In another piece, ‘Wrong Number’, the necessary distortion of reality involves time, rather than stories within stories. Here, the protagonist encounters a mysterious woman at the same time as he is bothered by a series of wrong-number phone calls; through a complex chain of events, he discovers that the caller is none other than himself, and that the woman plays a central role in the mystery. O’Rourke effectively conveys the character’s frustration as events become more complex and inexplicable.

In addition to these self-referential tales, there are several stories that provide a range of nicely surreal imagery. ‘Secret Sentient’ posits a tradition in which the bodies of the dead are preserved and displayed in their descendants’ homes, silently observing the flow of life around them; O’Rourke illustrates here the secret lives of the objects we carry with us. ‘A Bad Day for Bob’, one of the most successful stories, features a man convinced that his wife and neighbors are intelligent mannequins; this short, surprising story effectively describes a most unusual world. And the final tale, ‘The End Never Means THE END’, revisits all the characters of the other stories, along with a thinly disguised O’Rourke, and brings them together in a bizarre apotheosis that recalls Pirandello’s ‘Six Characters in Search of an Author’.

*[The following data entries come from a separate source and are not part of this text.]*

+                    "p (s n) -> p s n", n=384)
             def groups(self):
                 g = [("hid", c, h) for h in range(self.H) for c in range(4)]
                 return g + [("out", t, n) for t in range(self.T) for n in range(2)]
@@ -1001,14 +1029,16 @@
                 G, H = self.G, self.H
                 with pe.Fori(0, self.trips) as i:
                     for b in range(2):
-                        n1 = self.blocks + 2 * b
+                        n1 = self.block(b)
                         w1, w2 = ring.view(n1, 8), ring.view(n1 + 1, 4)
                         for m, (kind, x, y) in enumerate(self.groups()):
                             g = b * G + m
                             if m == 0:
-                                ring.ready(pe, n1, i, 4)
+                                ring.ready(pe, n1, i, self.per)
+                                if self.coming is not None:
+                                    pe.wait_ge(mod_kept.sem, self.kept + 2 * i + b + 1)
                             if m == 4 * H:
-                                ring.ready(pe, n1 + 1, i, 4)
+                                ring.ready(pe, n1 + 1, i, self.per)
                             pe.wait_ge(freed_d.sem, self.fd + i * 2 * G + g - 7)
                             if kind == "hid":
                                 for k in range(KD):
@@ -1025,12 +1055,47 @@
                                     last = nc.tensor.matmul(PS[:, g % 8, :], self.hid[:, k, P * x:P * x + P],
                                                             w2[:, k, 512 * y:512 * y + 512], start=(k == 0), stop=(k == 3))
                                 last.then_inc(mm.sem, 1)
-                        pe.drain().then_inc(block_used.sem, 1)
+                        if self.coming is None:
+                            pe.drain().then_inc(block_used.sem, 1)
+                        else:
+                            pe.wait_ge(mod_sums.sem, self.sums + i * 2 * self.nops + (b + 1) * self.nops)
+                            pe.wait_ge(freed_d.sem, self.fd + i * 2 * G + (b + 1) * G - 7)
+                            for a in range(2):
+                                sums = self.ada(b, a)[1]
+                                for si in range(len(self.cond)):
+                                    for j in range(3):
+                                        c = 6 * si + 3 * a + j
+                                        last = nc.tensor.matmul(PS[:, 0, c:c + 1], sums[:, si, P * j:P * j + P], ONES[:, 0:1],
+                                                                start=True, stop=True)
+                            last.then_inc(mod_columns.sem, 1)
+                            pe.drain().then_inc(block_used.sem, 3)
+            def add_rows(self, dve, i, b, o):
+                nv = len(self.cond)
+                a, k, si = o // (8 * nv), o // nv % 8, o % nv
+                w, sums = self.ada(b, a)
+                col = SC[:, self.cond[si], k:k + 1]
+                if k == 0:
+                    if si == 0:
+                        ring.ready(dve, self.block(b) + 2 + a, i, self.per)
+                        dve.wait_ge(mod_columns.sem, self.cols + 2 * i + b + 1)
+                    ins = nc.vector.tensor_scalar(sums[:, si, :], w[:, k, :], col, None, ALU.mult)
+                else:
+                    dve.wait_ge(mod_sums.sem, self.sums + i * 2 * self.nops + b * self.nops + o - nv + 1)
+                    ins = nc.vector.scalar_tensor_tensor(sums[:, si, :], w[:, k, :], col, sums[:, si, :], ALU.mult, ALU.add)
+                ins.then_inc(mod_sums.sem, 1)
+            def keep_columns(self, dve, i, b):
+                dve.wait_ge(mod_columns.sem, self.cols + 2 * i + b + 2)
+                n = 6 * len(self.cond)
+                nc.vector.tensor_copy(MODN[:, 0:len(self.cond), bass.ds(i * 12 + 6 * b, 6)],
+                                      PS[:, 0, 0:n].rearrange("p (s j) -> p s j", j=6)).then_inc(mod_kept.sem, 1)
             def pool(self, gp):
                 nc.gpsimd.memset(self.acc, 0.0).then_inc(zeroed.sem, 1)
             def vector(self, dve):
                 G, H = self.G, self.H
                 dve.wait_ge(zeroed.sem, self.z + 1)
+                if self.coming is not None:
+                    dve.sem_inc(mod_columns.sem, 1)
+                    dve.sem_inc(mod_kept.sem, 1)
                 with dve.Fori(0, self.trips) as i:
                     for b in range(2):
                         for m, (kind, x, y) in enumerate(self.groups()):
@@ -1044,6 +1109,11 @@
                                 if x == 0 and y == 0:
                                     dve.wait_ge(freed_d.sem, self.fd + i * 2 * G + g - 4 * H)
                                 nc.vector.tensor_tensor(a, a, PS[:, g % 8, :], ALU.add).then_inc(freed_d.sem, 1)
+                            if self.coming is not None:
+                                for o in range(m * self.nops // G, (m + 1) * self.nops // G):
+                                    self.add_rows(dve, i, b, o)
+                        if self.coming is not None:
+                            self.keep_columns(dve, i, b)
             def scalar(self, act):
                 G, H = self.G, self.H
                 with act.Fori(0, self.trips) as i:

The ideas on display are engaging and intriguing, and O’Rourke shows much potential as a storyteller. Unfortunately, however, it must be said that his writing suffers from a number of flaws. For instance, O’Rourke often breaks the widely known rule of ‘show, don’t tell’; instead of presenting dialogue, he might describe what was said during a conversation, or he might end a story by telling what happened to the protagonist, taking the reader out of the story. Additionally, his tone is generally quite flat and descriptive, and this dispels any sense of empathy for his characters; they often feel more like experimental subjects. Given his postmodern approach, it is possible that this alienation is intentional, but this doesn't make the stories any easier to read.

Also, O’Rourke sometimes has little sense of when to end a paragraph and begin a new one. Many of his paragraphs stretch for a page or more and may combine plot, exposition, and descriptions of character interaction substituting for dialogue. Finally, the volume as a whole is badly in need of editing to weed out spelling and grammatical errors.

Whether these problems completely spoil the book will depend on the reader. There are fascinating ideas here about the interconnectedness of fantasy and reality, and about the ways in which art reflects the obsessions and prejudices of author and audience. O’Rourke also shows that he can create complex yet economical plots that delve into these connections. Given his distracting technical issues, some readers will likely feel that Stephen O’Rourke is not quite ready for prime time; but those willing to look beyond these flaws will discover an interesting mind just beginning to develop its powers.

[Editor's note: author's biography corrected in paragraph 2 above. We apologise for the error.]